• _WORK TO BE COMPLETED_
Repeat only the lines below from the one containing "## The inputs" through the one containing "L1_ffn_sW3: float32 [128, 128]", inclusive, exactly as written.

• _TASK DATA_

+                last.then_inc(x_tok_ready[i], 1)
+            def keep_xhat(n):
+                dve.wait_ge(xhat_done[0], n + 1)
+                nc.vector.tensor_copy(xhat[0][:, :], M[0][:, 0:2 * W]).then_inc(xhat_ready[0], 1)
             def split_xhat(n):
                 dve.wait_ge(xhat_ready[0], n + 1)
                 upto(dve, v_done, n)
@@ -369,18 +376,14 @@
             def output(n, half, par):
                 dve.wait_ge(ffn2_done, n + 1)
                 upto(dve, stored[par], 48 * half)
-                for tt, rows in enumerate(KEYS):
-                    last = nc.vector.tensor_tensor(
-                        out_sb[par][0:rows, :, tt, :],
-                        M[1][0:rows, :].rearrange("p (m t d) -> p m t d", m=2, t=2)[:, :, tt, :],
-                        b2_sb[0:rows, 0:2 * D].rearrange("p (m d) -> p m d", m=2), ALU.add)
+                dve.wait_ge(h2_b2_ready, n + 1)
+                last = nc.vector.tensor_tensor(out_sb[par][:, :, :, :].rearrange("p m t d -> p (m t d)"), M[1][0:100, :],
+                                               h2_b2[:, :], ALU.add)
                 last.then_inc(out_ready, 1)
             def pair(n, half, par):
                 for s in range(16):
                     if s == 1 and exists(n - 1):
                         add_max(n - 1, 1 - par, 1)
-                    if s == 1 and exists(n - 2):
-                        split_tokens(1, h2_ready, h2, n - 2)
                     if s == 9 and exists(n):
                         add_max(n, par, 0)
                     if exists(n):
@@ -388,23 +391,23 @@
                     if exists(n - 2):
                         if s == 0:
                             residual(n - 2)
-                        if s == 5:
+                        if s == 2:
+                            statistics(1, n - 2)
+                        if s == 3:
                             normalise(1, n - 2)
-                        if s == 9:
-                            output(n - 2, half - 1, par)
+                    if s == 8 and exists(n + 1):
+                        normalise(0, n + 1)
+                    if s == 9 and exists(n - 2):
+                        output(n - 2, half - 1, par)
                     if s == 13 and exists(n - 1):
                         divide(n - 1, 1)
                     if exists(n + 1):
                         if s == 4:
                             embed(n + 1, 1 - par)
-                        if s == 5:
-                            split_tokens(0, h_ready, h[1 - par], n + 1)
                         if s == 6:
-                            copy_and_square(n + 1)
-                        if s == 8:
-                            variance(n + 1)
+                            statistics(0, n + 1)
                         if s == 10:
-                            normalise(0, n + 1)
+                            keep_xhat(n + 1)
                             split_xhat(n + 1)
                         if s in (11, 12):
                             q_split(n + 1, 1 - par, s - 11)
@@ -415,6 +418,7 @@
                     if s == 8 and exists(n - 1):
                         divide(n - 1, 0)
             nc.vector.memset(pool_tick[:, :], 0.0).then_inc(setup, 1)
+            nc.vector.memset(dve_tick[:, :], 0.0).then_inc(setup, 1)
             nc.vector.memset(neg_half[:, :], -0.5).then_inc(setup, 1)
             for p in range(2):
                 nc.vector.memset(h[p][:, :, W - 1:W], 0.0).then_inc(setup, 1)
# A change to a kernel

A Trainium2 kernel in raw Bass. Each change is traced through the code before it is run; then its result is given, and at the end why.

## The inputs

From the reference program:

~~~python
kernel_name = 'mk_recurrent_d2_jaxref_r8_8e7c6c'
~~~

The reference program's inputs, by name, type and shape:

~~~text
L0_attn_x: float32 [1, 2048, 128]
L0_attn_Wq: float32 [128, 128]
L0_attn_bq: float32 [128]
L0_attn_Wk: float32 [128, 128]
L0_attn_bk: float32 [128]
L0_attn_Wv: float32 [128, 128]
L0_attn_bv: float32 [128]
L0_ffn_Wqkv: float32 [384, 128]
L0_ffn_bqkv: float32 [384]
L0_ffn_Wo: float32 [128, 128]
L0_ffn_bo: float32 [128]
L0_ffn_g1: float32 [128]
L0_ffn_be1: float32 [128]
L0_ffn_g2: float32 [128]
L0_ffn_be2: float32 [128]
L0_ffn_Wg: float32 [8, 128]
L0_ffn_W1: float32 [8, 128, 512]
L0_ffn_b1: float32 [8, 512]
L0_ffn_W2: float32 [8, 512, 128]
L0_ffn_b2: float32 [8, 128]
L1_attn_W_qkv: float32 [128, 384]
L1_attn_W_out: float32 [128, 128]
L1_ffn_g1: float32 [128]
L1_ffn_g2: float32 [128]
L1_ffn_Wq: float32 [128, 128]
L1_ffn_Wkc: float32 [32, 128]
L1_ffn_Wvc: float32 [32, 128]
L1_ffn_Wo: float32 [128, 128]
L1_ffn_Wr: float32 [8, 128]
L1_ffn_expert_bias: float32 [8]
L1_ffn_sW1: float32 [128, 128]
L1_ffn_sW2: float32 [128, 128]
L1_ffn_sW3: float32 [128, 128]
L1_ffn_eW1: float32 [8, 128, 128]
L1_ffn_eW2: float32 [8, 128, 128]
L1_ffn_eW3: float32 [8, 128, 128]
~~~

• _SOLUTION BELOW_
## The inputs

From the reference program:

~~~python
kernel_name = 'mk_recurrent_d2_jaxref_r8_8e7c6c'
~~~

The reference program's inputs, by name, type and shape:

~~~text
L0_attn_x: float32 [1, 2048, 128]
L0_attn_Wq: float32 [128, 128]
L0_attn_bq: float32 [128]
L0_attn_Wk: float32 [128, 128]
L0_attn_bk: float32 [128]
L0_attn_Wv: float32 [128, 128]
L0_attn_bv: float32 [128]
L0_ffn_Wqkv: float32 [384, 128]
L0_ffn_bqkv: float32 [384]
L0_ffn_Wo: float32 [128, 128]
L0_ffn_bo: float32 [128]
L0_ffn_g1: float32 [128]
L0_ffn_be1: float32 [128]
L0_ffn_g2: float32 [128]
L0_ffn_be2: float32 [128]
L0_ffn_Wg: float32 [8, 128]
L0_ffn_W1: float32 [8, 128, 512]
L0_ffn_b1: float32 [8, 512]
L0_ffn_W2: float32 [8, 512, 128]
L0_ffn_b2: float32 [8, 128]
L1_attn_W_qkv: float32 [128, 384]
L1_attn_W_out: float32 [128, 128]
L1_ffn_g1: float32 [128]
L1_ffn_g2: float32 [128]
L1_ffn_Wq: float32 [128, 128]
L1_ffn_Wkc: float32 [32, 128]
L1_ffn_Wvc: float32 [32, 128]
L1_ffn_Wo: float32 [128, 128]
L1_ffn_Wr: float32 [8, 128]
L1_ffn_expert_bias: float32 [8]
L1_ffn_sW1: float32 [128, 128]
L1_ffn_sW2: float32 [128, 128]
L1_ffn_sW3: float32 [128, 128]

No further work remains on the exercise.